Restons aux Etats-Unis : Depuis quatre ans, l’espérance de vie n’y a pas augmenté. Elle a même fléchi. Beaucoup de raisons à cela : l’obésité y a explosé, l’état sanitaire des enfants se dégrade, la consommation des drogues a « prospéré » .
Voilà ce que pointent des épidémiologistes et d’autres démographes, qui contestent les résultats de l’étude de l’Imperial College. On oublie l’état de santé réel des populations et on prévoit l’avenir uniquement en prolongeant des courbes du passé sur le futur. Reconnaissons d’ailleurs que ce n’est pas propre au domaine de la santé où officient ces éminents chercheurs et mathématiciens : les économistes ont fait fort aussi en nous annonçant une ère de prospérité inégalée quelques mois avant le début de la crise des « subprimes », tout cela modèles mathématiques à l’appui.
Notons aussi qu’à aucun moment on ne cherche à calculer l’espérance de vie « en bonne santé » (encore qu’il faudrait bien préciser cette notion), ce qui dispense aussi de se pencher sur les problèmes épidémiologiques, sur les conséquences des maladies les plus fréquentes, en premier lieu le cancer, mais aussi les épidémies de type grippe aviaire, les maladies cardio-vasculaires, etc….Sans parler des perturbateurs endocriniens dont on connaît encore très mal les effets et les mécanismes de transmission, qui peuvent passer de génération en génération. Quid de l’accroissement de l’impact des perturbateurs endocriniens dans notre monde moderne sur les futures générations ?
Je ne dispose pas d’autres chiffres précis sur la France, mais il me semble aussi que « l’espérance de vie » vient d’y marquer un temps d’arrêt et que les récentes recherches sur cette espérance de vie en bonne santé ne sont pas très rassurantes.
Où veut-on nous mener avec ces perspectives péremptoires de longévité ?
Peut-être, veut-on nous faire travailler plus longtemps : l’argument de la prolongation de la durée de vie a été souvent employé à l’appui des politiques de recul de l’âge de départ en retraite. Mais aura-t-on vraiment besoin des « vieux travailleurs », dans l’économie des high-tech et des robots ?
Sous un apparence de bonheur et d’espoir , on voit aussi un message plus sombre: nous allons coûter cher quand nous deviendrons vieux; nous allons d’ailleurs devenir un « marché » énorme de développement des entreprises de la « tech »; 300 milliards de dollars dans le secteur de « l’e-santé » attendus en 2022, soit trois fois plus qu’en 2014, essentiellement face aux besoins liés au vieillissement de la population, au développement des maladies chroniques et aux difficultés de financement des systèmes de santé (surtout si on leur limite l’accès aux fonds publics !).
Loin de moi l’idée de nier l’ampleur des progrès technologiques. Microsoft dit avoir réussi à diviser par sept le temps nécessaire à réaliser le découpage du génome , que j’évoquais dans le précédent article. Ce n’est qu’un exemple.

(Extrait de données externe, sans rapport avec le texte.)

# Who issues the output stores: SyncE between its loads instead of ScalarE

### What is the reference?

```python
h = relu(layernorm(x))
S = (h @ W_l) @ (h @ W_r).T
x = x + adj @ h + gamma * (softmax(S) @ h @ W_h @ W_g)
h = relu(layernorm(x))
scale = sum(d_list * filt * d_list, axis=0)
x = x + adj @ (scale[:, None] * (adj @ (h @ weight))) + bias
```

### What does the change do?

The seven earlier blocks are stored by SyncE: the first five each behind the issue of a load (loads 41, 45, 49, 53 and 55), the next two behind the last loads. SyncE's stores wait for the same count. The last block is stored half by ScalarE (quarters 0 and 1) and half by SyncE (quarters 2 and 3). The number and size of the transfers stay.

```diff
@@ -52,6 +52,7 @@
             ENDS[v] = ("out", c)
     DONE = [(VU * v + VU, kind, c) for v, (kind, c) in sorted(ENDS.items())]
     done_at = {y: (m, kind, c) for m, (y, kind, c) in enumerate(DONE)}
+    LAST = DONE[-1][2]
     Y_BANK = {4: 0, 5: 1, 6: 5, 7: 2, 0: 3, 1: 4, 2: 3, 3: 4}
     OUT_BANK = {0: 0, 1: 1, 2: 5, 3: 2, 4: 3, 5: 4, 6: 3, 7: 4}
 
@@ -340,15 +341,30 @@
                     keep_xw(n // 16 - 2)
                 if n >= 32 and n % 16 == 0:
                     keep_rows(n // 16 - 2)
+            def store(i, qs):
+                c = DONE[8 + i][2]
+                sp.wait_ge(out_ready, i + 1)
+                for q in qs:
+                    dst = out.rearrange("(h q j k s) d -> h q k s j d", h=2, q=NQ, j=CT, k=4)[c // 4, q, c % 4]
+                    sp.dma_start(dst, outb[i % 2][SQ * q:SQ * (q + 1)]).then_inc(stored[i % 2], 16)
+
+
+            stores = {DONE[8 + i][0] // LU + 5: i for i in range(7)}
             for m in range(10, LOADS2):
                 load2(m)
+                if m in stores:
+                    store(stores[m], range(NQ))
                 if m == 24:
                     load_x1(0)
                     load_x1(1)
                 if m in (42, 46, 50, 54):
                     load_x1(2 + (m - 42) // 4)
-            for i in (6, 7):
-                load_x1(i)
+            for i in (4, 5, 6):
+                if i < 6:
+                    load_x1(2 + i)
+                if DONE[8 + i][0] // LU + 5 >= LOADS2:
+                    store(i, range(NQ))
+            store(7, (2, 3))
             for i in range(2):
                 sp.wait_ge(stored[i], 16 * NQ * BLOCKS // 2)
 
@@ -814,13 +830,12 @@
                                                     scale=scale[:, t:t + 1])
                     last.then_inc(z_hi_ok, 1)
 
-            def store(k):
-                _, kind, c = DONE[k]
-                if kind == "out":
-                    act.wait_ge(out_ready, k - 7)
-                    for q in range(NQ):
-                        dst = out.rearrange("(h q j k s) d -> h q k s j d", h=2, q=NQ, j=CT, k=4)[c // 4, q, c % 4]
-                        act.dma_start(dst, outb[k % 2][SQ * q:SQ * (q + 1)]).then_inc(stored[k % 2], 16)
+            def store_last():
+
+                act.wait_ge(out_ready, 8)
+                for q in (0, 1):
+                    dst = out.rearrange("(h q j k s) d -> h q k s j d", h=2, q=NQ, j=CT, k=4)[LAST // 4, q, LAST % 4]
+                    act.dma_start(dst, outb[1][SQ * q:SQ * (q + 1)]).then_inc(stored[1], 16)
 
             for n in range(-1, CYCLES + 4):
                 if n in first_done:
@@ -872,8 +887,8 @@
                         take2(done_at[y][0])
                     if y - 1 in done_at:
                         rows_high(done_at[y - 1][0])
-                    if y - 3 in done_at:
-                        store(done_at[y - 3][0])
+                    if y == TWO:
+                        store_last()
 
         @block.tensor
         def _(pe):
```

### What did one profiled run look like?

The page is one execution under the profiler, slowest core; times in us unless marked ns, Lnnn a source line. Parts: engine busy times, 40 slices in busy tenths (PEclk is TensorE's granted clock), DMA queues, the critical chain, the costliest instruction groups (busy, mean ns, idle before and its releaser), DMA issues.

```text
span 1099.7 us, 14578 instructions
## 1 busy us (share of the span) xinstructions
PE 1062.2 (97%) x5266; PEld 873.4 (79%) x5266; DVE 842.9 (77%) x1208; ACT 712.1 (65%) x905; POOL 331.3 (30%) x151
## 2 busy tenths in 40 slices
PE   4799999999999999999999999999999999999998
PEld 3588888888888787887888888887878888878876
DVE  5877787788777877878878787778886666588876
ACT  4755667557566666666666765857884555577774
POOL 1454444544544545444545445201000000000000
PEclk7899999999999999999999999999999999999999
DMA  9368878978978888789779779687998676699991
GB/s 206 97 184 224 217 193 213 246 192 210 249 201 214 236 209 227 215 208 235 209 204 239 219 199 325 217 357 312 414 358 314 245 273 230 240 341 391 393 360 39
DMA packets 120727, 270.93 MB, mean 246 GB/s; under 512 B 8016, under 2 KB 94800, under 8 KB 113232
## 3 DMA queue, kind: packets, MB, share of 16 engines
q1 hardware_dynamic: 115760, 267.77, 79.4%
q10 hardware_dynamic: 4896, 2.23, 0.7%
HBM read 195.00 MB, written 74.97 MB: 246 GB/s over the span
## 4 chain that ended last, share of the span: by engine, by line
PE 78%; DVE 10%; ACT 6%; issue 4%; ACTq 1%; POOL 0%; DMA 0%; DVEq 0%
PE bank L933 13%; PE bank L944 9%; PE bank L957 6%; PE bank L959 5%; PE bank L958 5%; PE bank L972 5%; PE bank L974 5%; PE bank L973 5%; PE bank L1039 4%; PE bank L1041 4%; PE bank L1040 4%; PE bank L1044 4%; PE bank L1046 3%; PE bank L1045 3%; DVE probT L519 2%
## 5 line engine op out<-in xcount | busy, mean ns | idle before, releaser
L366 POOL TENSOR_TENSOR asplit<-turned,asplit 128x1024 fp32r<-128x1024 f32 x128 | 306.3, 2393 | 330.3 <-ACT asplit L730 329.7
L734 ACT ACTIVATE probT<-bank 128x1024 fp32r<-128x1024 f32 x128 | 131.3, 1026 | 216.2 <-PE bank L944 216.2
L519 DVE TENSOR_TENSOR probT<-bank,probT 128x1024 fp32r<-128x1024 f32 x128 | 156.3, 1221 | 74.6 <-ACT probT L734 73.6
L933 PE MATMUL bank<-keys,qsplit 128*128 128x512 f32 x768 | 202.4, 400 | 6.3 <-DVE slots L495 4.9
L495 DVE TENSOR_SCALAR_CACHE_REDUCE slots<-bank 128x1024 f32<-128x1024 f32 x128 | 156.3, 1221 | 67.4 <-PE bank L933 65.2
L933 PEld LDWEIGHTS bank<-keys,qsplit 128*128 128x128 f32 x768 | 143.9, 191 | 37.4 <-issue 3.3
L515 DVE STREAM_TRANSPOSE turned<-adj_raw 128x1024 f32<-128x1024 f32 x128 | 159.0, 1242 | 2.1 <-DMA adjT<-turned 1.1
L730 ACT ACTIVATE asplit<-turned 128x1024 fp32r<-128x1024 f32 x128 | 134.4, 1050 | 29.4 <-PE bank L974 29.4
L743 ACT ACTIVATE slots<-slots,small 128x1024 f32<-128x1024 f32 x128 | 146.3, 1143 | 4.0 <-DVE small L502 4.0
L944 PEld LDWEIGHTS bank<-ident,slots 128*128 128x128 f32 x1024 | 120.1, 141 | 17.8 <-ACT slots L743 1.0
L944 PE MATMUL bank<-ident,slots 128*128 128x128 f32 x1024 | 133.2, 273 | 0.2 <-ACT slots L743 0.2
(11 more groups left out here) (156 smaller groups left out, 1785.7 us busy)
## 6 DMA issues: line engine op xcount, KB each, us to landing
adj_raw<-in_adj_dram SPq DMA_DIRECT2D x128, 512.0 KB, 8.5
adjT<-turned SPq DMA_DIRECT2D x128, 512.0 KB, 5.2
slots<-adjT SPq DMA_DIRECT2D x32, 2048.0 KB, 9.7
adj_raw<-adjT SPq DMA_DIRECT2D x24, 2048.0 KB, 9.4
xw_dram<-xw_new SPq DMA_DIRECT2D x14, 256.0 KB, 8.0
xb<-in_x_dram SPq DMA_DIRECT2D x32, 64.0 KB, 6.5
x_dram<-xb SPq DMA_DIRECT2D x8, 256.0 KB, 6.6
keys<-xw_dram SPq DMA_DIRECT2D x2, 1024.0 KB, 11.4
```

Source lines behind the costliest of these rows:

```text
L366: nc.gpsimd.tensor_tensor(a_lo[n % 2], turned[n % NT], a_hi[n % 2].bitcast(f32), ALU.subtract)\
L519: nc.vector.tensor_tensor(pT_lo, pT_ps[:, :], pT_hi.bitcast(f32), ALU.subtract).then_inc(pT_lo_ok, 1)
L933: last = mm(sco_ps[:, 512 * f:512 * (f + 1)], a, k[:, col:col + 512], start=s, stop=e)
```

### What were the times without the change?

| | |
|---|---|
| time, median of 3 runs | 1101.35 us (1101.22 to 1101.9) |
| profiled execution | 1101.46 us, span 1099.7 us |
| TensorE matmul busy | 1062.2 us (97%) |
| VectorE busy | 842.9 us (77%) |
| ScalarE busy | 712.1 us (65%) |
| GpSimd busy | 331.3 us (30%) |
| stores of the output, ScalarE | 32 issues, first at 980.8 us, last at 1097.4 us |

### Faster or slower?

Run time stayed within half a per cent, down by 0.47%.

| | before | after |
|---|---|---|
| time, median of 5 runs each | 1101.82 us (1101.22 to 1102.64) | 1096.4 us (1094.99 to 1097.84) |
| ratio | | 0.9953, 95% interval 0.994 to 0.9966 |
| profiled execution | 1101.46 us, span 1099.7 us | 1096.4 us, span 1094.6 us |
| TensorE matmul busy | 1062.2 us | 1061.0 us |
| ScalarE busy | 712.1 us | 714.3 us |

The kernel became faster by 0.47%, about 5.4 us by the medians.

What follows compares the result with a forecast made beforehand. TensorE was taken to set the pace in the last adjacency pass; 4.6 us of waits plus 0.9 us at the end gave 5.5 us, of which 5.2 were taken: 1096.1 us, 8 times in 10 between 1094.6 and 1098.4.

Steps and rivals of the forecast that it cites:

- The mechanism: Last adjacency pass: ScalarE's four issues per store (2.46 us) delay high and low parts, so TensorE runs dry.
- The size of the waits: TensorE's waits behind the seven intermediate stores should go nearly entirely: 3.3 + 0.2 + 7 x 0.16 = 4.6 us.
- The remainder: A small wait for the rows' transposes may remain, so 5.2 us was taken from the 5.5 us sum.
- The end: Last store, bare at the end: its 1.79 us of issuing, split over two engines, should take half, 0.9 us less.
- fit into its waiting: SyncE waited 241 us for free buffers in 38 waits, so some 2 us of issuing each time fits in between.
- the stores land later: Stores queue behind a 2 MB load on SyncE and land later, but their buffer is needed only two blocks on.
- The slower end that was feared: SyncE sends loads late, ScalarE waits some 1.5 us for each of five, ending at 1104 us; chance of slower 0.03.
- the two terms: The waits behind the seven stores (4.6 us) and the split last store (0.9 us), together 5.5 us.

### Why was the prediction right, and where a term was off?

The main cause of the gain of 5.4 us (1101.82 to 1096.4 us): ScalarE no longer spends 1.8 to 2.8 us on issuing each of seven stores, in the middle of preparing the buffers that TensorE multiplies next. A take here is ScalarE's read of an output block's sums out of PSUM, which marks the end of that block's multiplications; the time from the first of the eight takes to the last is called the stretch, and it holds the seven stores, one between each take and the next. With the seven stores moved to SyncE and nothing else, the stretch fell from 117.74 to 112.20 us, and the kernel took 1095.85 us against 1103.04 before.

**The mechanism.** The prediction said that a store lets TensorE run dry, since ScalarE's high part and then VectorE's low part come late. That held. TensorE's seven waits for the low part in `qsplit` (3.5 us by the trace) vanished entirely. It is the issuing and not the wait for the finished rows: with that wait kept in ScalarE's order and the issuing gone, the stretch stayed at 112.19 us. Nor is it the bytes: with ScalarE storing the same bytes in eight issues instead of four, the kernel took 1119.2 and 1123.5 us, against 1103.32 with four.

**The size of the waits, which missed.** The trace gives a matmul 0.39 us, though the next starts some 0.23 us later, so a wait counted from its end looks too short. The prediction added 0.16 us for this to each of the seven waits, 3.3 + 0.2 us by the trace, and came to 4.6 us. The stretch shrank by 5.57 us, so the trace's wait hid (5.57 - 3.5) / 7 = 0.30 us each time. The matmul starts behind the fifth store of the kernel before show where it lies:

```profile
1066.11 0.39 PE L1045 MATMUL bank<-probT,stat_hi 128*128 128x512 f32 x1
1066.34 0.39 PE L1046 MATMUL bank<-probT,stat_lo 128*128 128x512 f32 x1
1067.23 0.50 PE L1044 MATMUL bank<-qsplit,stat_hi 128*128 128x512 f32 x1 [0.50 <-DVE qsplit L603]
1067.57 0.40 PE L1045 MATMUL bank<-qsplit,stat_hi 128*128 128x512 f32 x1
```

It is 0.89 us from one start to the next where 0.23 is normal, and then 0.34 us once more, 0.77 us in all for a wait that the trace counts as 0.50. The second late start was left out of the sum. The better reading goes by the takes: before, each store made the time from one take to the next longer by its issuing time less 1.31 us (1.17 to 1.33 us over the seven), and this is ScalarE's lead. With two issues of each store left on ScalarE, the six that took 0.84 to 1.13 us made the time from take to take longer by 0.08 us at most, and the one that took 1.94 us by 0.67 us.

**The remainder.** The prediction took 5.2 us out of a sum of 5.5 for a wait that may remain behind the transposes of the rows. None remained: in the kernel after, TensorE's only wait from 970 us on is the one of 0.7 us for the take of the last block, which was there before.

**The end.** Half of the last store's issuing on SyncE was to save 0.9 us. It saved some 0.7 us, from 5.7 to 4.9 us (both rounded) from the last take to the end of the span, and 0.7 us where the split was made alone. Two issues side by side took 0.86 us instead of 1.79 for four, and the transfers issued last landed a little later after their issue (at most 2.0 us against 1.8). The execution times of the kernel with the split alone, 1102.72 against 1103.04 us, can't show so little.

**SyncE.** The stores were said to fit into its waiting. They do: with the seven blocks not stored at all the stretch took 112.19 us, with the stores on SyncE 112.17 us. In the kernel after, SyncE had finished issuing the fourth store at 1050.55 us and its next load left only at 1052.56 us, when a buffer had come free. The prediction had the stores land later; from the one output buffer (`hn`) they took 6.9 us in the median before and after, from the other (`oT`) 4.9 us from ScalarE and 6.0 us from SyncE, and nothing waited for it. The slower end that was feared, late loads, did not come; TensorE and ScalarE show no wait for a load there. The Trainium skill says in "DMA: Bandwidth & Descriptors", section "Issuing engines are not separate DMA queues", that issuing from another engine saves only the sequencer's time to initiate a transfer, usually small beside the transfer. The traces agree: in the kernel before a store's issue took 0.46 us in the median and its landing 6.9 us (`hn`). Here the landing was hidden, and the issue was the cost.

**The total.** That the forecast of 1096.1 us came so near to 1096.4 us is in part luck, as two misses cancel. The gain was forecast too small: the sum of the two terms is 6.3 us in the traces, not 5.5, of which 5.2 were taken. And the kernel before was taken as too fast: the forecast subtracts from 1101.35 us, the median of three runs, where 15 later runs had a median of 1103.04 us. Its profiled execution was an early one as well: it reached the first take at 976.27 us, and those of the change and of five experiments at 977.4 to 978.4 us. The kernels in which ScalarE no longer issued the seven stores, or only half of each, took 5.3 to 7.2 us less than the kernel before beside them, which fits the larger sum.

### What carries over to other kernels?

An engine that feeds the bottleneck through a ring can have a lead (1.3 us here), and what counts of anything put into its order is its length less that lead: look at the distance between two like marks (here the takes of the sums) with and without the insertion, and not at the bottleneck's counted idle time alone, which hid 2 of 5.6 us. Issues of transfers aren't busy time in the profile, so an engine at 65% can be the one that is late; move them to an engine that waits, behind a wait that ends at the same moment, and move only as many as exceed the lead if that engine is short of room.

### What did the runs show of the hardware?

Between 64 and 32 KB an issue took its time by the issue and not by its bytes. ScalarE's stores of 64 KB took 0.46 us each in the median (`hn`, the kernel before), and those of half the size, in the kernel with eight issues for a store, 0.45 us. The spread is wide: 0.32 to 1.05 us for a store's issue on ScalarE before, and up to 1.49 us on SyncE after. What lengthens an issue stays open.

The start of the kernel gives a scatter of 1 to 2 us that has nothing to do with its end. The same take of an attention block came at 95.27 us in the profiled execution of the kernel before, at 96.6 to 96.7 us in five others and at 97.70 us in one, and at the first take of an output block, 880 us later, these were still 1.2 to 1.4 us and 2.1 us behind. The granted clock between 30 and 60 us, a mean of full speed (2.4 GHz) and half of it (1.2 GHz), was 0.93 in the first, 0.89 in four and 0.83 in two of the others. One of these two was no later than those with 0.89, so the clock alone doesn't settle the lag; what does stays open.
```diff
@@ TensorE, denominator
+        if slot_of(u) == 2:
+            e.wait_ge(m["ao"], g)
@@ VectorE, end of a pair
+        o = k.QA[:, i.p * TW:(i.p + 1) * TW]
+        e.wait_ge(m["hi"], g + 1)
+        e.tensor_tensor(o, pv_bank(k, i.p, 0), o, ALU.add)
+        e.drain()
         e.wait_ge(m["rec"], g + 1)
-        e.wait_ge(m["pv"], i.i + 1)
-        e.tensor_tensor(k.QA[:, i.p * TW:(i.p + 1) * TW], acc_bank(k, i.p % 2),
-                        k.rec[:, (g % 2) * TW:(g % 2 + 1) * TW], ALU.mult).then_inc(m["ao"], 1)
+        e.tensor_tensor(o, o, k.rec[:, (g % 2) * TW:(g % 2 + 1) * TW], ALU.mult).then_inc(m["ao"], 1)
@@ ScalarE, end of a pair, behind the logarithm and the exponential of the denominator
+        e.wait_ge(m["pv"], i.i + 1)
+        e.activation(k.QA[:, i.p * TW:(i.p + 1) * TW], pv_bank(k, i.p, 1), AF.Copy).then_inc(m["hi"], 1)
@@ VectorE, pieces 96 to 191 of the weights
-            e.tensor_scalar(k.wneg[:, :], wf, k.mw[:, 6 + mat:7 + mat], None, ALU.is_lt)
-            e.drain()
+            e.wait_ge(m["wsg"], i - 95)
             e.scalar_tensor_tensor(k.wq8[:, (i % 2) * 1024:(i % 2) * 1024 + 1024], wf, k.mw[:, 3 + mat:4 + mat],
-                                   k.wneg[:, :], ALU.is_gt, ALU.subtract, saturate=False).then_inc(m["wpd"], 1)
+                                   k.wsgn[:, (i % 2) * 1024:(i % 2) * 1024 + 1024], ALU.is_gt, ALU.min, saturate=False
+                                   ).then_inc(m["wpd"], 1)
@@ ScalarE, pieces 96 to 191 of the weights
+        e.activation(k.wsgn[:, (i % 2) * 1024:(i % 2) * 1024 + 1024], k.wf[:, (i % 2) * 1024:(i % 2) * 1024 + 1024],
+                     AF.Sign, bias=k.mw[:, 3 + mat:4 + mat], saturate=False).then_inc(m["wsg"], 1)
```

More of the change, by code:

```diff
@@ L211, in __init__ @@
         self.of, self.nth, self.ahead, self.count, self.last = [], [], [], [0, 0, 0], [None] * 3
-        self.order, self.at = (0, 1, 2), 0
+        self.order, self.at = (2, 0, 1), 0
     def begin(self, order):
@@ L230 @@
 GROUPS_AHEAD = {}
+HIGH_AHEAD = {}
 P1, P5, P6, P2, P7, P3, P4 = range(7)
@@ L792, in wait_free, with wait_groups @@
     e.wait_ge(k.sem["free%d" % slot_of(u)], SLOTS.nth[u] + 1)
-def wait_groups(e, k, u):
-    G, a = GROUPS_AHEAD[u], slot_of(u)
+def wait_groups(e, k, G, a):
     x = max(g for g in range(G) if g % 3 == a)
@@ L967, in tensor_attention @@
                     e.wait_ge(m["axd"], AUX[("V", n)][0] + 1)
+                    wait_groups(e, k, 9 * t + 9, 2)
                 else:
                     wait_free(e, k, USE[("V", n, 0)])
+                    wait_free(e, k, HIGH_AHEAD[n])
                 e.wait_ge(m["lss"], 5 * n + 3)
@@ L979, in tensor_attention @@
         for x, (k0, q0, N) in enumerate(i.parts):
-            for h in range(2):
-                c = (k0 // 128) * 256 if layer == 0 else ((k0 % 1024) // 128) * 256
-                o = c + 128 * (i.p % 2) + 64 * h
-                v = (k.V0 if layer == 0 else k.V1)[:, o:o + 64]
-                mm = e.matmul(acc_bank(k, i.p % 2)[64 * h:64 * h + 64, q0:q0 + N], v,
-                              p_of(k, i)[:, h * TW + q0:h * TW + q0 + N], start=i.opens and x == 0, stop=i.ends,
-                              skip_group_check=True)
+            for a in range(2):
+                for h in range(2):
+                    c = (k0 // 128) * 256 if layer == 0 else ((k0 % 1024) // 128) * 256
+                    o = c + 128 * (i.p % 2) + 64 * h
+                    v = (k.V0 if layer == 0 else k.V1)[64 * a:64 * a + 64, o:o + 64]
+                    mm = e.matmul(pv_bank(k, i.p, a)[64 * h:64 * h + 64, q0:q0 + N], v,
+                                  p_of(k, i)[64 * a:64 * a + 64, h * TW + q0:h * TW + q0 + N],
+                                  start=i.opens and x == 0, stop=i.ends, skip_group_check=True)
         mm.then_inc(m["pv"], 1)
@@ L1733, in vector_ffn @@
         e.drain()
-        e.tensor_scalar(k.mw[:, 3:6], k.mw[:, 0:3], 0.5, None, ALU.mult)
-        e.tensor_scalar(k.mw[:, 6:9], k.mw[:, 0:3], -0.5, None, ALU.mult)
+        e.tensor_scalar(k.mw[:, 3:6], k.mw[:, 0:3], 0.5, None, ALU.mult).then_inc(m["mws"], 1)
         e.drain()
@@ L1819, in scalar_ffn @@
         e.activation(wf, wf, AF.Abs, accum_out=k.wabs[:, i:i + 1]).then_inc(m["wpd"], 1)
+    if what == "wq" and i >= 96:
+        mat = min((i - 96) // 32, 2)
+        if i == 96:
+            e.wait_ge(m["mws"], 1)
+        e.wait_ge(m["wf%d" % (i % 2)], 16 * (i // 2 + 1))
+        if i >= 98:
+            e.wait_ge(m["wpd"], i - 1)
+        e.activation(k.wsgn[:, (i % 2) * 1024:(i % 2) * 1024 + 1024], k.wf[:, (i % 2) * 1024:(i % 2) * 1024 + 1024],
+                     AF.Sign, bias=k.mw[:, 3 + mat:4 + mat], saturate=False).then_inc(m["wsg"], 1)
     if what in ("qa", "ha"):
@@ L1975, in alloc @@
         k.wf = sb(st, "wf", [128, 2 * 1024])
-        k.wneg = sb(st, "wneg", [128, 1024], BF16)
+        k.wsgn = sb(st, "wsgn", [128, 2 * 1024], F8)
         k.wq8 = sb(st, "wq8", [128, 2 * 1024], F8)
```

En définitive, voici comment je vois la grande insuffisance de ces raisonnements et le vrai risque: qu’il s’agisse de la « course vers la longévité » de mon précédent article, ou de ces modèles de prévision « à la fiabilité inégalée », s’il n’y a pas en contrepoids des réflexions et des actions, effectives sur nos enjeux de santé publique, (notre « vraie vie » avec ses risques de maladie et de souffrances), tout se passera comme dans nos économies libérales qui sont devenues folles; il n’y aura plus de régulation et nous allons devenir, au pire des êtres inutiles, au mieux des « objets à soigner » dans les énormes marchés financiers convoités par les entreprises.